DATA SUPPLIED:
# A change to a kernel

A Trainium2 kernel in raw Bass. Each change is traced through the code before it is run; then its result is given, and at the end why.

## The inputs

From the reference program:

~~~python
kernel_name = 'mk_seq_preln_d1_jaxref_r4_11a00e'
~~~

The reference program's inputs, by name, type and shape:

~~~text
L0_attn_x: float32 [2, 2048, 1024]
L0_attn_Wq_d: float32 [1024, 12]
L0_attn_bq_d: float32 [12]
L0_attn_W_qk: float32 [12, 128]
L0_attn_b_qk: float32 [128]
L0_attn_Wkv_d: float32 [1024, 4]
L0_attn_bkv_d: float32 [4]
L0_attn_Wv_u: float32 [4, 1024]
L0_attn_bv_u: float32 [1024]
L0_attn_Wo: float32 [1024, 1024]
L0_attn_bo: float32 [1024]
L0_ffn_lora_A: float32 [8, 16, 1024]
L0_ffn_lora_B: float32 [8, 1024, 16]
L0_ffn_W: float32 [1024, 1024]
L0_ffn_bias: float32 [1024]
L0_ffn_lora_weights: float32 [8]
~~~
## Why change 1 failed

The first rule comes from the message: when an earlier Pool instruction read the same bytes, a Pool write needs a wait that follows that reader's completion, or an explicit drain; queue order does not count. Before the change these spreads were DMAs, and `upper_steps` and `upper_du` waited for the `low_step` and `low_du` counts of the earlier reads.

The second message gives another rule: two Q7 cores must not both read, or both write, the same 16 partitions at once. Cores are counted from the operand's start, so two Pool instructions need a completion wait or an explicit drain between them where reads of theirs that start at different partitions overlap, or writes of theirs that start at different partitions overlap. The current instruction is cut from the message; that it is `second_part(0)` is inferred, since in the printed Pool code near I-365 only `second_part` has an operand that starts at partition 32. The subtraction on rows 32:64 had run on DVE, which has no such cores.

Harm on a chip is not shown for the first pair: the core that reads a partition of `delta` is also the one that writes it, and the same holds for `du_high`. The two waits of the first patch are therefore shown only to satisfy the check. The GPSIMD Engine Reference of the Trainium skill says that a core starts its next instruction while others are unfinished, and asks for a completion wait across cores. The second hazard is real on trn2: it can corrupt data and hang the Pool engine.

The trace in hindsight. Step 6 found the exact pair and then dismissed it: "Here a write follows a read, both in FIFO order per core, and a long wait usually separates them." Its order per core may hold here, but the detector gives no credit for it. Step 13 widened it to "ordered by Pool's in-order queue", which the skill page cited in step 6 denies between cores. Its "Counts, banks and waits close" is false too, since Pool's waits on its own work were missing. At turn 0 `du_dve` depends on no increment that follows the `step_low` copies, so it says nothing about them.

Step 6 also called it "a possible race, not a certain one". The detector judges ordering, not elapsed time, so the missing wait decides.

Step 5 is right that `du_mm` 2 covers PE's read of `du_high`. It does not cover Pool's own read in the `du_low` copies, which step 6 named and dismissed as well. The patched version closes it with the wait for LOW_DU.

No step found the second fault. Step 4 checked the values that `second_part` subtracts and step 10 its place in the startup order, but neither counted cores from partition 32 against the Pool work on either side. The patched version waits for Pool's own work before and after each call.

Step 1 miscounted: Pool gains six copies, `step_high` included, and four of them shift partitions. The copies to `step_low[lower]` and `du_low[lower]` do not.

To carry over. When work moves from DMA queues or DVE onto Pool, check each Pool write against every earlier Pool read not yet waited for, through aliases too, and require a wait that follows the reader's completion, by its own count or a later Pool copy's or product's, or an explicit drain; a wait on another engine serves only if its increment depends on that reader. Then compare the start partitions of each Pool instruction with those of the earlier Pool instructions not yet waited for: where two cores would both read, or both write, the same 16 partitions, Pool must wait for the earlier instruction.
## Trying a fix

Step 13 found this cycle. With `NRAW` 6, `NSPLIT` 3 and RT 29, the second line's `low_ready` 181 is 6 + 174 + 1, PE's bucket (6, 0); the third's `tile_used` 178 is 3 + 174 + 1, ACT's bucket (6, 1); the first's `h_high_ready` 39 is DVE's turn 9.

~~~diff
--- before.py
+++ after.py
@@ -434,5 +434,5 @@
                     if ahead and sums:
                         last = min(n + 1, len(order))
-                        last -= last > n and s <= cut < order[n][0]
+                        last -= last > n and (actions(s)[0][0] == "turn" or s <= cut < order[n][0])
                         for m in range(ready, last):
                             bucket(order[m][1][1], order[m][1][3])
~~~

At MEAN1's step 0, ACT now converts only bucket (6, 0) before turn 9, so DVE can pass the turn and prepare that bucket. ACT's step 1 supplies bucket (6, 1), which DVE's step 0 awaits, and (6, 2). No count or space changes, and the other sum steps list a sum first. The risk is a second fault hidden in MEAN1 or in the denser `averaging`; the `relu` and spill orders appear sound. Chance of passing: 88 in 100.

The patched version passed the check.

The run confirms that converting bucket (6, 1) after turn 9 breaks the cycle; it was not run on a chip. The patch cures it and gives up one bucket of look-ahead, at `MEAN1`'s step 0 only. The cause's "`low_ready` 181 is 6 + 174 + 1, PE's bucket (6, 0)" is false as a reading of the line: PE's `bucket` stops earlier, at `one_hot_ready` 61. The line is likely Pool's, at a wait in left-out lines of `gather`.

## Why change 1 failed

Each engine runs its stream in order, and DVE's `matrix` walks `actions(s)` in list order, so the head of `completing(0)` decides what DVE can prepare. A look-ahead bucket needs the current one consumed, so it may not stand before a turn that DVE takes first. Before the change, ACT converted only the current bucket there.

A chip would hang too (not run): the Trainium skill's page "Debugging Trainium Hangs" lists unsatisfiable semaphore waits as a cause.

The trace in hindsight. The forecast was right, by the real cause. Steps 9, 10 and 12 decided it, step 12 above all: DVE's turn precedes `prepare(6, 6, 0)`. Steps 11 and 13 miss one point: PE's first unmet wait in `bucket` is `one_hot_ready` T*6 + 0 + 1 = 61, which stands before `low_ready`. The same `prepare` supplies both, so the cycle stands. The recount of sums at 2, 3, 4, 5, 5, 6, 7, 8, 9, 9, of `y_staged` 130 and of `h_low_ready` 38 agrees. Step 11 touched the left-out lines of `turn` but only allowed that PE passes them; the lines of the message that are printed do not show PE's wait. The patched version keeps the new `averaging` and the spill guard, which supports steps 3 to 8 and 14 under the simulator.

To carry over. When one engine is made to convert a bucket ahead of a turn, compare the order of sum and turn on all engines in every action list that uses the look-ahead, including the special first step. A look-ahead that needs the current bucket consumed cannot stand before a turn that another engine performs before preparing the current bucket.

GOAL OF THE EXERCISE: Every line above must be reproduced exactly as it stands.

RESPONSE:
# A change to a kernel

A Trainium2 kernel in raw Bass. Each change is traced through the code before it is run; then its result is given, and at the end why.

## The inputs

From the reference program:

~~~python
kernel_name = 'mk_seq_preln_d1_jaxref_r4_11a00e'
~~~

The reference program's inputs, by name, type and shape:

~~~text
L0_attn_x: float32 [2, 2048, 1024]
L0_attn_Wq_d: float32 [1024, 12]
L0_attn_bq_d: float32 [12]
L0_attn_W_qk: float32 [12, 128]
L0_attn_b_qk: float32 [128]
L0_attn_Wkv_d: float32 [1024, 4]
L0_attn_bkv_d: float32 [4]
L0_attn_Wv_u: float32 [4, 1024]
L0_attn_bv_u: float32 [1024]
L0_attn_Wo: float32 [1024, 1024]
L0_attn_bo: float32 [1024]
L0_ffn_lora_A: float32 [8, 16, 1024]
L0_ffn_lora_B: float32 [8, 1024, 16]
L0_ffn_W: float32 [1024, 1024]
L0_ffn_bias: float32 [1024]
L0_ffn_lora_weights: float32 [8]
~~~
## Why change 1 failed

The first rule comes from the message: when an earlier Pool instruction read the same bytes, a Pool write needs a wait that follows that reader's completion, or an explicit drain; queue order does not count. Before the change these spreads were DMAs, and `upper_steps` and `upper_du` waited for the `low_step` and `low_du` counts of the earlier reads.

The second message gives another rule: two Q7 cores must not both read, or both write, the same 16 partitions at once. Cores are counted from the operand's start, so two Pool instructions need a completion wait or an explicit drain between them where reads of theirs that start at different partitions overlap, or writes of theirs that start at different partitions overlap. The current instruction is cut from the message; that it is `second_part(0)` is inferred, since in the printed Pool code near I-365 only `second_part` has an operand that starts at partition 32. The subtraction on rows 32:64 had run on DVE, which has no such cores.

Harm on a chip is not shown for the first pair: the core that reads a partition of `delta` is also the one that writes it, and the same holds for `du_high`. The two waits of the first patch are therefore shown only to satisfy the check. The GPSIMD Engine Reference of the Trainium skill says that a core starts its next instruction while others are unfinished, and asks for a completion wait across cores. The second hazard is real on trn2: it can corrupt data and hang the Pool engine.

The trace in hindsight. Step 6 found the exact pair and then dismissed it: "Here a write follows a read, both in FIFO order per core, and a long wait usually separates them." Its order per core may hold here, but the detector gives no credit for it. Step 13 widened it to "ordered by Pool's in-order queue", which the skill page cited in step 6 denies between cores. Its "Counts, banks and waits close" is false too, since Pool's waits on its own work were missing. At turn 0 `du_dve` depends on no increment that follows the `step_low` copies, so it says nothing about them.

Step 6 also called it "a possible race, not a certain one". The detector judges ordering, not elapsed time, so the missing wait decides.

Step 5 is right that `du_mm` 2 covers PE's read of `du_high`. It does not cover Pool's own read in the `du_low` copies, which step 6 named and dismissed as well. The patched version closes it with the wait for LOW_DU.

No step found the second fault. Step 4 checked the values that `second_part` subtracts and step 10 its place in the startup order, but neither counted cores from partition 32 against the Pool work on either side. The patched version waits for Pool's own work before and after each call.

Step 1 miscounted: Pool gains six copies, `step_high` included, and four of them shift partitions. The copies to `step_low[lower]` and `du_low[lower]` do not.

To carry over. When work moves from DMA queues or DVE onto Pool, check each Pool write against every earlier Pool read not yet waited for, through aliases too, and require a wait that follows the reader's completion, by its own count or a later Pool copy's or product's, or an explicit drain; a wait on another engine serves only if its increment depends on that reader. Then compare the start partitions of each Pool instruction with those of the earlier Pool instructions not yet waited for: where two cores would both read, or both write, the same 16 partitions, Pool must wait for the earlier instruction.
## Trying a fix

Step 13 found this cycle. With `NRAW` 6, `NSPLIT` 3 and RT 29, the second line's `low_ready` 181 is 6 + 174 + 1, PE's bucket (6, 0); the third's `tile_used` 178 is 3 + 174 + 1, ACT's bucket (6, 1); the first's `h_high_ready` 39 is DVE's turn 9.

~~~diff
--- before.py
+++ after.py
@@ -434,5 +434,5 @@
                     if ahead and sums:
                         last = min(n + 1, len(order))
-                        last -= last > n and s <= cut < order[n][0]
+                        last -= last > n and (actions(s)[0][0] == "turn" or s <= cut < order[n][0])
                         for m in range(ready, last):
                             bucket(order[m][1][1], order[m][1][3])
~~~

At MEAN1's step 0, ACT now converts only bucket (6, 0) before turn 9, so DVE can pass the turn and prepare that bucket. ACT's step 1 supplies bucket (6, 1), which DVE's step 0 awaits, and (6, 2). No count or space changes, and the other sum steps list a sum first. The risk is a second fault hidden in MEAN1 or in the denser `averaging`; the `relu` and spill orders appear sound. Chance of passing: 88 in 100.

The patched version passed the check.

The run confirms that converting bucket (6, 1) after turn 9 breaks the cycle; it was not run on a chip. The patch cures it and gives up one bucket of look-ahead, at `MEAN1`'s step 0 only. The cause's "`low_ready` 181 is 6 + 174 + 1, PE's bucket (6, 0)" is false as a reading of the line: PE's `bucket` stops earlier, at `one_hot_ready` 61. The line is likely Pool's, at a wait in left-out lines of `gather`.

## Why change 1 failed

Each engine runs its stream in order, and DVE's `matrix` walks `actions(s)` in list order, so the head of `completing(0)` decides what DVE can prepare. A look-ahead bucket needs the current one consumed, so it may not stand before a turn that DVE takes first. Before the change, ACT converted only the current bucket there.

A chip would hang too (not run): the Trainium skill's page "Debugging Trainium Hangs" lists unsatisfiable semaphore waits as a cause.

The trace in hindsight. The forecast was right, by the real cause. Steps 9, 10 and 12 decided it, step 12 above all: DVE's turn precedes `prepare(6, 6, 0)`. Steps 11 and 13 miss one point: PE's first unmet wait in `bucket` is `one_hot_ready` T*6 + 0 + 1 = 61, which stands before `low_ready`. The same `prepare` supplies both, so the cycle stands. The recount of sums at 2, 3, 4, 5, 5, 6, 7, 8, 9, 9, of `y_staged` 130 and of `h_low_ready` 38 agrees. Step 11 touched the left-out lines of `turn` but only allowed that PE passes them; the lines of the message that are printed do not show PE's wait. The patched version keeps the new `averaging` and the spill guard, which supports steps 3 to 8 and 14 under the simulator.

To carry over. When one engine is made to convert a bucket ahead of a turn, compare the order of sum and turn on all engines in every action list that uses the look-ahead, including the special first step. A look-ahead that needs the current bucket consumed cannot stand before a turn that another engine performs before preparing the current bucket.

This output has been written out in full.